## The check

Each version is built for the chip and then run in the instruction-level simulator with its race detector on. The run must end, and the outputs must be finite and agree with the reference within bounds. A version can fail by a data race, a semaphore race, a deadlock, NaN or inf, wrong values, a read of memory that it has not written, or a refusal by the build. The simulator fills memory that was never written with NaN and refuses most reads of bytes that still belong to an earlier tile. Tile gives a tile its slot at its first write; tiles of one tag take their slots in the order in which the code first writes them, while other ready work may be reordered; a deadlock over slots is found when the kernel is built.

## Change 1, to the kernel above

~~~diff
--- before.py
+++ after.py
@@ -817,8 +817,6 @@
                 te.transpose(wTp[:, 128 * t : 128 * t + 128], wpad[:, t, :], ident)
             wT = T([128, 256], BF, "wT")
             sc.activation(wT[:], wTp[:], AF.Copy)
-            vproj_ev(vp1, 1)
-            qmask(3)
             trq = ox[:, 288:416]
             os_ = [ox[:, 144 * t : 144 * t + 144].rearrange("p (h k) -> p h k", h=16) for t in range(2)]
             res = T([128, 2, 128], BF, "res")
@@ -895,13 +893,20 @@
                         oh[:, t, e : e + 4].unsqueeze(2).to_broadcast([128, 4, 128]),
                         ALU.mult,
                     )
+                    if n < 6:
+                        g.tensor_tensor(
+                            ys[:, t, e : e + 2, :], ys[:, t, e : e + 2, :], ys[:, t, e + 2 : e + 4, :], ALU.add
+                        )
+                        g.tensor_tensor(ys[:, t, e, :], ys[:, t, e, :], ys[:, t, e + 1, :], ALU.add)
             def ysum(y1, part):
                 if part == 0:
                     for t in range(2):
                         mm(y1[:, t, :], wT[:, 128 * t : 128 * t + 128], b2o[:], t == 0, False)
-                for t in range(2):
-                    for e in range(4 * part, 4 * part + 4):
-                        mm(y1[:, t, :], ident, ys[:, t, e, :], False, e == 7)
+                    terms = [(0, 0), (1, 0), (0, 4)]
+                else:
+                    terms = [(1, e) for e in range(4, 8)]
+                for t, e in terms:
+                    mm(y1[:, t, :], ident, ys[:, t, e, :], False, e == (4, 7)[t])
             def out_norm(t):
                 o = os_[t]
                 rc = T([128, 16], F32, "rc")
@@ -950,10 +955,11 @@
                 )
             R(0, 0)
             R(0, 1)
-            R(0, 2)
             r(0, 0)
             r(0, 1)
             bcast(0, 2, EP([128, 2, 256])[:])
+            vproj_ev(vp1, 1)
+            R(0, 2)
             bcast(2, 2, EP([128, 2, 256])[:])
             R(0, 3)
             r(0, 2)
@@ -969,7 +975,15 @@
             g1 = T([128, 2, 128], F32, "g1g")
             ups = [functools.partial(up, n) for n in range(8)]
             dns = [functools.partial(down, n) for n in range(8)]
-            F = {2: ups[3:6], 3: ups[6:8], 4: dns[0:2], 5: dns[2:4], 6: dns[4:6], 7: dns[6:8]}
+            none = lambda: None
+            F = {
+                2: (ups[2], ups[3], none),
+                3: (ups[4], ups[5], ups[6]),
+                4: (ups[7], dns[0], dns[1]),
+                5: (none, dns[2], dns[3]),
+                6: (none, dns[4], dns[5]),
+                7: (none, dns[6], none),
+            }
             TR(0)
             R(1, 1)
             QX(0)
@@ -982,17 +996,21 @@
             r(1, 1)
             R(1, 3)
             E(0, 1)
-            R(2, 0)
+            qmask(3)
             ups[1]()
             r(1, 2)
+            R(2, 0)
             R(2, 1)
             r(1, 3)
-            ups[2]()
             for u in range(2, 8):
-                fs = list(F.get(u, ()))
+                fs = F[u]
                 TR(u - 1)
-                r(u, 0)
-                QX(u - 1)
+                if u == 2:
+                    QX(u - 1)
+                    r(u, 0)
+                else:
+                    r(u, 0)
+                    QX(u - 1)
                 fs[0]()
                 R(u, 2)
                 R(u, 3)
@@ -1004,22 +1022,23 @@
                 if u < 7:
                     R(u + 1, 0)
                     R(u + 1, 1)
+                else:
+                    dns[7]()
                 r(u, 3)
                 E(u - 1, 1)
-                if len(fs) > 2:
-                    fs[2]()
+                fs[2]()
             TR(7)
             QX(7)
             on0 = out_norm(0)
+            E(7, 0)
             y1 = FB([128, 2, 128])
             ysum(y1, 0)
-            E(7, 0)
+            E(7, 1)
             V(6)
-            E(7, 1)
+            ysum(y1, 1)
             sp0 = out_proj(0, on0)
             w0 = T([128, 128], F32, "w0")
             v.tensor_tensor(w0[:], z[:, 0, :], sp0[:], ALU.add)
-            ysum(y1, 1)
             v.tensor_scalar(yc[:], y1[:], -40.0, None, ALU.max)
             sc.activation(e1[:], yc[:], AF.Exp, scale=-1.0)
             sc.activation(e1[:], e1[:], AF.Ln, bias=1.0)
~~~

• • • • •

TASK TO COMPLETE →
With every line kept whole, write out the records again exactly.

RESPONSE AREA →
## The check

Each version is built for the chip and then run in the instruction-level simulator with its race detector on. The run must end, and the outputs must be finite and agree with the reference within bounds. A version can fail by a data race, a semaphore race, a deadlock, NaN or inf, wrong values, a read of memory that it has not written, or a refusal by the build. The simulator fills memory that was never written with NaN and refuses most reads of bytes that still belong to an earlier tile. Tile gives a tile its slot at its first write; tiles of one tag take their slots in the order in which the code first writes them, while other ready work may be reordered; a deadlock over slots is found when the kernel is built.

## Change 1, to the kernel above

~~~diff
--- before.py
+++ after.py
@@ -817,8 +817,6 @@
                 te.transpose(wTp[:, 128 * t : 128 * t + 128], wpad[:, t, :], ident)
             wT = T([128, 256], BF, "wT")
             sc.activation(wT[:], wTp[:], AF.Copy)
-            vproj_ev(vp1, 1)
-            qmask(3)
             trq = ox[:, 288:416]
             os_ = [ox[:, 144 * t : 144 * t + 144].rearrange("p (h k) -> p h k", h=16) for t in range(2)]
             res = T([128, 2, 128], BF, "res")
@@ -895,13 +893,20 @@
                         oh[:, t, e : e + 4].unsqueeze(2).to_broadcast([128, 4, 128]),
                         ALU.mult,
                     )
+                    if n < 6:
+                        g.tensor_tensor(
+                            ys[:, t, e : e + 2, :], ys[:, t, e : e + 2, :], ys[:, t, e + 2 : e + 4, :], ALU.add
+                        )
+                        g.tensor_tensor(ys[:, t, e, :], ys[:, t, e, :], ys[:, t, e + 1, :], ALU.add)
             def ysum(y1, part):
                 if part == 0:
                     for t in range(2):
                         mm(y1[:, t, :], wT[:, 128 * t : 128 * t + 128], b2o[:], t == 0, False)
-                for t in range(2):
-                    for e in range(4 * part, 4 * part + 4):
-                        mm(y1[:, t, :], ident, ys[:, t, e, :], False, e == 7)
+                    terms = [(0, 0), (1, 0), (0, 4)]
+                else:
+                    terms = [(1, e) for e in range(4, 8)]
+                for t, e in terms:
+                    mm(y1[:, t, :], ident, ys[:, t, e, :], False, e == (4, 7)[t])
             def out_norm(t):
                 o = os_[t]
                 rc = T([128, 16], F32, "rc")
@@ -950,10 +955,11 @@
                 )
             R(0, 0)
             R(0, 1)
-            R(0, 2)
             r(0, 0)
             r(0, 1)
             bcast(0, 2, EP([128, 2, 256])[:])
+            vproj_ev(vp1, 1)
+            R(0, 2)
             bcast(2, 2, EP([128, 2, 256])[:])
             R(0, 3)
             r(0, 2)
@@ -969,7 +975,15 @@
             g1 = T([128, 2, 128], F32, "g1g")
             ups = [functools.partial(up, n) for n in range(8)]
             dns = [functools.partial(down, n) for n in range(8)]
-            F = {2: ups[3:6], 3: ups[6:8], 4: dns[0:2], 5: dns[2:4], 6: dns[4:6], 7: dns[6:8]}
+            none = lambda: None
+            F = {
+                2: (ups[2], ups[3], none),
+                3: (ups[4], ups[5], ups[6]),
+                4: (ups[7], dns[0], dns[1]),
+                5: (none, dns[2], dns[3]),
+                6: (none, dns[4], dns[5]),
+                7: (none, dns[6], none),
+            }
             TR(0)
             R(1, 1)
             QX(0)
@@ -982,17 +996,21 @@
             r(1, 1)
             R(1, 3)
             E(0, 1)
-            R(2, 0)
+            qmask(3)
             ups[1]()
             r(1, 2)
+            R(2, 0)
             R(2, 1)
             r(1, 3)
-            ups[2]()
             for u in range(2, 8):
-                fs = list(F.get(u, ()))
+                fs = F[u]
                 TR(u - 1)
-                r(u, 0)
-                QX(u - 1)
+                if u == 2:
+                    QX(u - 1)
+                    r(u, 0)
+                else:
+                    r(u, 0)
+                    QX(u - 1)
                 fs[0]()
                 R(u, 2)
                 R(u, 3)
@@ -1004,22 +1022,23 @@
                 if u < 7:
                     R(u + 1, 0)
                     R(u + 1, 1)
+                else:
+                    dns[7]()
                 r(u, 3)
                 E(u - 1, 1)
-                if len(fs) > 2:
-                    fs[2]()
+                fs[2]()
             TR(7)
             QX(7)
             on0 = out_norm(0)
+            E(7, 0)
             y1 = FB([128, 2, 128])
             ysum(y1, 0)
-            E(7, 0)
+            E(7, 1)
             V(6)
-            E(7, 1)
+            ysum(y1, 1)
             sp0 = out_proj(0, on0)
             w0 = T([128, 128], F32, "w0")
             v.tensor_tensor(w0[:], z[:, 0, :], sp0[:], ALU.add)
-            ysum(y1, 1)
             v.tensor_scalar(yc[:], y1[:], -40.0, None, ALU.max)
             sc.activation(e1[:], yc[:], AF.Exp, scale=-1.0)
             sc.activation(e1[:], e1[:], AF.Ln, bias=1.0)
~~~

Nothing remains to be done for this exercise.